Wow this is crazy. You’re still conflicted after all the evidence is smacking you in the face. Keep doing what you’re doing, I guess. Just don’t be too shocked when you see their relationship escalate further. Especially with summer coming again. Will she be coming over all the time again when you’re at work? Does he wear his Cologne for these at home visits? Come on now. Open your eyes. You don’t want to be “unfair” to him and Jen? How is this fair to you? 

Post # 134
Member
4010 posts
Honey bee
  • Wedding: October 2016

wifeconflicted :  I’ve spent a lot of time reading this thread front to back. And as an outsider a lot of what is happening with your Darling Husband and Jen is a problem.

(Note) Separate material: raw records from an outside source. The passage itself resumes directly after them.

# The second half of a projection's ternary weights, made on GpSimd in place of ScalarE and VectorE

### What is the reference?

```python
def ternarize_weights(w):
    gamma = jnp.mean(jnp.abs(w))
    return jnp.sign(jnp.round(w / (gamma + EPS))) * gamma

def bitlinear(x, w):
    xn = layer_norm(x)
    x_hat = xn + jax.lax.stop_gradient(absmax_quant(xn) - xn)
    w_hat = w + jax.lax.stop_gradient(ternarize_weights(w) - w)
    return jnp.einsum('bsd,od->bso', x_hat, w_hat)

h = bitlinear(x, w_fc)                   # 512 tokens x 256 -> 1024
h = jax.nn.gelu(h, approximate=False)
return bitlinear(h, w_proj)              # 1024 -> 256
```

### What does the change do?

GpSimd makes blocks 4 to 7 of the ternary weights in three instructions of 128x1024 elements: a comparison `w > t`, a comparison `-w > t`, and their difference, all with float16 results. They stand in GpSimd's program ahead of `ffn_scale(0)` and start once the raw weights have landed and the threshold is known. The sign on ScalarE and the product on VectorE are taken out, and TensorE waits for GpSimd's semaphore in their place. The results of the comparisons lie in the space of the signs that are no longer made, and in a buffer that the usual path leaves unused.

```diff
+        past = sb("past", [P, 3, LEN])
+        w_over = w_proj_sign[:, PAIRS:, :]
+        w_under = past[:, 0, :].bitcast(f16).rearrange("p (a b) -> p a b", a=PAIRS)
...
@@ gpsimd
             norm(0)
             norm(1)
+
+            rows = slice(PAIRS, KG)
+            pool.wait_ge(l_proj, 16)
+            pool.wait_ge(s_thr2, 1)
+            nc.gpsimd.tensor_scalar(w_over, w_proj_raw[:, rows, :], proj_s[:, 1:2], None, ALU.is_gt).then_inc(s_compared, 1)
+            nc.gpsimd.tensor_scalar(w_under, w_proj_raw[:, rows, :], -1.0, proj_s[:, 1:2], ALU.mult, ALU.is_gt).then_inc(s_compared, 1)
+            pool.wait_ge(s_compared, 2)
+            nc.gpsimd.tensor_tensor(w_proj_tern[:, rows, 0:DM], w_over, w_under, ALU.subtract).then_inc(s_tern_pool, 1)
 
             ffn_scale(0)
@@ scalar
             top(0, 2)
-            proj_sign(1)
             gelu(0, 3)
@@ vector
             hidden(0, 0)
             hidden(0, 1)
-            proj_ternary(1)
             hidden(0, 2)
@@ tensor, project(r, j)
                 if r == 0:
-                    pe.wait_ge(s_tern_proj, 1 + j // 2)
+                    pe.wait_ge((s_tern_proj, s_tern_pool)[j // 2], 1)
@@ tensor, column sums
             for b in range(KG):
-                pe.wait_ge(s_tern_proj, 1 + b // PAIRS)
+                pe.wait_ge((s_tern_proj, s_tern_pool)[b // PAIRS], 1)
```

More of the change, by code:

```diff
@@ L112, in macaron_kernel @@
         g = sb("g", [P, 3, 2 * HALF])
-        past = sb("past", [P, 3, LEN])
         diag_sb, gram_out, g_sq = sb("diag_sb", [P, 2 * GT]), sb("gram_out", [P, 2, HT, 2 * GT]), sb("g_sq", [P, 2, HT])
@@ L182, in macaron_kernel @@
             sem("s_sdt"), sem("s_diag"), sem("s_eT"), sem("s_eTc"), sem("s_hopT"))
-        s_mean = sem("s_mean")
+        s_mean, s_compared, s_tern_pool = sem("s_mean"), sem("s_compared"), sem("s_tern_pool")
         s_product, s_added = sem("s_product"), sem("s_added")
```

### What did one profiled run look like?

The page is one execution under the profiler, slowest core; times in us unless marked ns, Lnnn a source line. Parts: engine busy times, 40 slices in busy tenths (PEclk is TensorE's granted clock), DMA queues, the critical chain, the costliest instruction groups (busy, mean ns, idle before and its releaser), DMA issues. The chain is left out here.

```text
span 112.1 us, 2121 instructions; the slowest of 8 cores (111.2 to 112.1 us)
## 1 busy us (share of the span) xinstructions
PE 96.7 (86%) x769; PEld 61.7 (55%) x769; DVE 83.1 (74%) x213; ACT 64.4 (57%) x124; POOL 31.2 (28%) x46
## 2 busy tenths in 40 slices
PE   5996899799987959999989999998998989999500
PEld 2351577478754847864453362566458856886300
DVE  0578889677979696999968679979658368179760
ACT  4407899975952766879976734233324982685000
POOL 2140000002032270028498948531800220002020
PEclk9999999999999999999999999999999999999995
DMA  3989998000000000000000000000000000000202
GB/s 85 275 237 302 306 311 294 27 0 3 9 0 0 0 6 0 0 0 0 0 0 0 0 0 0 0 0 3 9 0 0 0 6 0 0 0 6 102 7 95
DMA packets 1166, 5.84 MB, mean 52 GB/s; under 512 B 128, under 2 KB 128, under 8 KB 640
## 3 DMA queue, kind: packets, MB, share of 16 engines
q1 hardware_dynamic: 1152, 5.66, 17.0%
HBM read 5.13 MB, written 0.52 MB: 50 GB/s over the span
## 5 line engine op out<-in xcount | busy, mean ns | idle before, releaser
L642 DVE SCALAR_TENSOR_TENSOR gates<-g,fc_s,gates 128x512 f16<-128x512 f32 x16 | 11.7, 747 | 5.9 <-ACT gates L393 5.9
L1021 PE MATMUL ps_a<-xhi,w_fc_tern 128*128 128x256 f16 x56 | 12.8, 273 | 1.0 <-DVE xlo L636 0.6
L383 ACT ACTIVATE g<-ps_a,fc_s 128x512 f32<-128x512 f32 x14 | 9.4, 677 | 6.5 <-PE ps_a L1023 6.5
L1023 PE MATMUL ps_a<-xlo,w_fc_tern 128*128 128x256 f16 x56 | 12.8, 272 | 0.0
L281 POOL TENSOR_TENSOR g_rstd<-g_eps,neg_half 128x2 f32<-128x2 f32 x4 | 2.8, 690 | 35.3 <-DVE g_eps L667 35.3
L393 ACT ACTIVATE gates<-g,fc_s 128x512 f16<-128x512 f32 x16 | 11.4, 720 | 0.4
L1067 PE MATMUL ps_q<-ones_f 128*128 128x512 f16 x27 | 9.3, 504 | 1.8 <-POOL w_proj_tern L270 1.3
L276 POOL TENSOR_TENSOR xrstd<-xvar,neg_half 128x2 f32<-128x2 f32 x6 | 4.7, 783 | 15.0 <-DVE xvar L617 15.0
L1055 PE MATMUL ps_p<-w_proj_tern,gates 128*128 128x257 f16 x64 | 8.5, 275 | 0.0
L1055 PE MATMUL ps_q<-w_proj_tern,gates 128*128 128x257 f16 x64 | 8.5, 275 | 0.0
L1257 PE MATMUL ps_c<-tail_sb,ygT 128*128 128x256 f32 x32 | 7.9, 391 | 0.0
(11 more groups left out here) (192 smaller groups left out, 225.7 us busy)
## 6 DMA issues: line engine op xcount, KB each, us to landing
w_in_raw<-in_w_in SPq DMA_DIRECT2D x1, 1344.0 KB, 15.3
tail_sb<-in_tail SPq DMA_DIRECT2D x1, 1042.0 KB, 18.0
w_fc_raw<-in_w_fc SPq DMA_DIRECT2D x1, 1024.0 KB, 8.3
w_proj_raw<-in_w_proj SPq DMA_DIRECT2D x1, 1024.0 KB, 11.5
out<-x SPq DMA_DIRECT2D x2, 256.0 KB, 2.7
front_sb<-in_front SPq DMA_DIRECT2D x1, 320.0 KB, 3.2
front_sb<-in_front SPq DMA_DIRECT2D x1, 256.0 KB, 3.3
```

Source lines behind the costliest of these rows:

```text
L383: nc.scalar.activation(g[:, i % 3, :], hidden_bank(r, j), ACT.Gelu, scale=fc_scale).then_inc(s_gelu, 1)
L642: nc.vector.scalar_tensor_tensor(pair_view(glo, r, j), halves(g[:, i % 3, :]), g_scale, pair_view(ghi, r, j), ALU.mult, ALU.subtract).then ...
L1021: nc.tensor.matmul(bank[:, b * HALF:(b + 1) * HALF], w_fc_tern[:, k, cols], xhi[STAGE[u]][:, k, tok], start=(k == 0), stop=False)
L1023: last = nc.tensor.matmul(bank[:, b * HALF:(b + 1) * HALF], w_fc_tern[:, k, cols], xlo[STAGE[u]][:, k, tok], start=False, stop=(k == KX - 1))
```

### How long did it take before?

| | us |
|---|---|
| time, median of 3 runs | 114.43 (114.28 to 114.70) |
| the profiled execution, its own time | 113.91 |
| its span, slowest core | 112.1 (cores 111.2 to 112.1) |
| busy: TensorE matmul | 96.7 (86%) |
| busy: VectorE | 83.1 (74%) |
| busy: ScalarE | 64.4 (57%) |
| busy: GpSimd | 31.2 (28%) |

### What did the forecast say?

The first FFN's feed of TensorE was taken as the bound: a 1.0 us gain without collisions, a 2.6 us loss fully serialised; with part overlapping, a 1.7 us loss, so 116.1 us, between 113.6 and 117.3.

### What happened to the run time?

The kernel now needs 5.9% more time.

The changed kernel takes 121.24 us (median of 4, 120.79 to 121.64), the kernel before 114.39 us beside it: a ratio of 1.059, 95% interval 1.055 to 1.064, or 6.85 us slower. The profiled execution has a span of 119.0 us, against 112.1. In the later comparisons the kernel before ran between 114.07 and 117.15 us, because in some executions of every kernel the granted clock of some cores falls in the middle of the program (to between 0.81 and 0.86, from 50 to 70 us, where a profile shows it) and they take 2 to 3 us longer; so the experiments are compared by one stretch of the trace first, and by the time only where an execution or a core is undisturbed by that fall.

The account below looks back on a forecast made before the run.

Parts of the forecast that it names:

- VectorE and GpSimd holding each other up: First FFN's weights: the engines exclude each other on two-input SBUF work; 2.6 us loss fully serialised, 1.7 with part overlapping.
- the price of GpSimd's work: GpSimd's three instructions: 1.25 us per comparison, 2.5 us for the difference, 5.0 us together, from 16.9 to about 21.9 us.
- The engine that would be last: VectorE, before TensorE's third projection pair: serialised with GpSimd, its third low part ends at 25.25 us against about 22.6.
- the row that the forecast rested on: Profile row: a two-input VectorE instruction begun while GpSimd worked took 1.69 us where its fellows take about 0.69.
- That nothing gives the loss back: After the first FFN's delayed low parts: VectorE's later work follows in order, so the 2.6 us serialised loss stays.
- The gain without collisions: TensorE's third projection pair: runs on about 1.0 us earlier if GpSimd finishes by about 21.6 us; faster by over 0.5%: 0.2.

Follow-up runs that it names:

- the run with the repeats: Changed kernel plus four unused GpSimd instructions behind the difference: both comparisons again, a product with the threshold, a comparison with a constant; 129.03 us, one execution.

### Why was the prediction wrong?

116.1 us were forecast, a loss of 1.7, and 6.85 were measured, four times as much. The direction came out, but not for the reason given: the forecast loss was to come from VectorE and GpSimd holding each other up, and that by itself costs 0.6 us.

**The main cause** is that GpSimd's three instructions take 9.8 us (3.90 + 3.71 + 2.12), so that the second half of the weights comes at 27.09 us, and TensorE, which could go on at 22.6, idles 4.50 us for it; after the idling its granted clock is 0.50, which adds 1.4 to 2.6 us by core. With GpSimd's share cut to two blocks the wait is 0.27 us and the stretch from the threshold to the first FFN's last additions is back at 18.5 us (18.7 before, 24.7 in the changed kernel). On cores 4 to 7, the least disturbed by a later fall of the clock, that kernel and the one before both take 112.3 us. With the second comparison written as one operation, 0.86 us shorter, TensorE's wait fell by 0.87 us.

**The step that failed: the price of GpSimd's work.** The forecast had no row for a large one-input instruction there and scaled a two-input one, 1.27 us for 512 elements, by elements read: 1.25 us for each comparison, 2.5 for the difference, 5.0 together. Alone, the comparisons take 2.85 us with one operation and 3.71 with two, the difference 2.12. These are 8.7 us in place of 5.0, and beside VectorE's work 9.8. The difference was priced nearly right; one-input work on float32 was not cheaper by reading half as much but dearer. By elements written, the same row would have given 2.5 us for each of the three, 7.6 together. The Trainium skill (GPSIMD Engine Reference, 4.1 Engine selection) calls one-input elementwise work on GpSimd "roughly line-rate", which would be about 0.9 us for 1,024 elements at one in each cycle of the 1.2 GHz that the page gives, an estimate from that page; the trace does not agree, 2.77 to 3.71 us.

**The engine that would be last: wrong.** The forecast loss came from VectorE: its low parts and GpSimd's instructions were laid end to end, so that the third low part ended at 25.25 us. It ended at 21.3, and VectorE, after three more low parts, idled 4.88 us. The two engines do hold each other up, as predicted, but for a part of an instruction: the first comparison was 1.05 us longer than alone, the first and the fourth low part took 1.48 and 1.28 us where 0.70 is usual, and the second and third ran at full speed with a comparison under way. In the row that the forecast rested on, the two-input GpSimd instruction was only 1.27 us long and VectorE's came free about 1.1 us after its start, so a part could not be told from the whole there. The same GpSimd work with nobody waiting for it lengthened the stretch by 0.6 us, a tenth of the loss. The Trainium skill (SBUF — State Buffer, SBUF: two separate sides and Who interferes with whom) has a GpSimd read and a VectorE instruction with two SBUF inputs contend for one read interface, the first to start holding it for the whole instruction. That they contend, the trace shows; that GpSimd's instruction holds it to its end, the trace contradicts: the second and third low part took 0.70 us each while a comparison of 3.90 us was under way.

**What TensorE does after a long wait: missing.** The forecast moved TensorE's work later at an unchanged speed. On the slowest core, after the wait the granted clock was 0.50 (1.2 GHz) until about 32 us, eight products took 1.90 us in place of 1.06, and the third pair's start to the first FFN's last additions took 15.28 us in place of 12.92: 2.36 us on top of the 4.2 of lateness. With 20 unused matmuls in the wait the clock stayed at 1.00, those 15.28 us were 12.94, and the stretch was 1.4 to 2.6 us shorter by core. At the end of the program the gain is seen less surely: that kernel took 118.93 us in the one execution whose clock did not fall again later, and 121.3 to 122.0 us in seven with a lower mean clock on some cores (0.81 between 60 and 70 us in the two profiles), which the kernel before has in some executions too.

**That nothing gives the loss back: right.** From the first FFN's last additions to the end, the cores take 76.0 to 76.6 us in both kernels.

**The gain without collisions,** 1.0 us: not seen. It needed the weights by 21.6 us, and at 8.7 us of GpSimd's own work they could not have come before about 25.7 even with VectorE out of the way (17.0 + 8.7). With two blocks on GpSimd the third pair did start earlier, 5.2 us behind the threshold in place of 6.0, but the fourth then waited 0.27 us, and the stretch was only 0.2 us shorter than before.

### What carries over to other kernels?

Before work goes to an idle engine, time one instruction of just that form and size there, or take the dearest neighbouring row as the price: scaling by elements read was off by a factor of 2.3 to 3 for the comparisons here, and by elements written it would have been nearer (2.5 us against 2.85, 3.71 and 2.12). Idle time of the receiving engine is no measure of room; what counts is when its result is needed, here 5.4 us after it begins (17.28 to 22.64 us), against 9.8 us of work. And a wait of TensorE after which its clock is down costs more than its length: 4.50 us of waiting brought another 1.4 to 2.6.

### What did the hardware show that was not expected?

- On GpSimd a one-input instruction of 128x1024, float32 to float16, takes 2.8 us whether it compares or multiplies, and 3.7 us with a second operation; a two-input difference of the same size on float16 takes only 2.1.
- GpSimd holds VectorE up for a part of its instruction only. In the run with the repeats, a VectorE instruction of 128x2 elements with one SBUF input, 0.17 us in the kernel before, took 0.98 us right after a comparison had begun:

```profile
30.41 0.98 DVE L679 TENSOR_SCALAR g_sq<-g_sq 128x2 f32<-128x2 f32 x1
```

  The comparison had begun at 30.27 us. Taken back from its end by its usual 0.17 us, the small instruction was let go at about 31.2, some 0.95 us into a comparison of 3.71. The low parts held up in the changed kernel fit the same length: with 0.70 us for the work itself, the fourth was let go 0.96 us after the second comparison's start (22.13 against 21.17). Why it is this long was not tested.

And an even bigger problem to me is that you have such intuition that something is off and yet you are stifiling perfectly rational thoughts because you feel sorry for him or you feel like you’re controlling him. Well what about YOU?! What about YOUR FEELINGS????

You have EVERY right to be worried and upset about their relationship and how your marriage has changed since she’s been around (which to me is NOT a coincidence). I think she’s inappropriate with how much she messages your Darling Husband outside of work and your Darling Husband is even worse for writing you off and giving you a guilt trip for you even suggesting that he give you more attention.

And then I read your most recent update, and that just solidified it, HE FORGOT YOUR BIRTHDAY AND INSTEAD PLANNED AN ENTIRE WEEKEND HANGING OUT WITH HER. I hate to be harsh OP but No fucking way. That is a big big problem, your husband has completely checked out of your marriage and you’re absolutely in denial.

I don’t care if I get flack for this…Jen is a man eater. Never in a million years would I act the way she is acting. I would never message another man at all hours of the night, I would never come between a marriage or allow another man to give attention to me in that way. She has to know what they are doing is having consequences and I have no doubt in my mind that her relationship is imploding for the same reason yours is…..

This needs to be nipped in the bud now. I don’t often suggest counseling but this is so bad I think you both really really need it.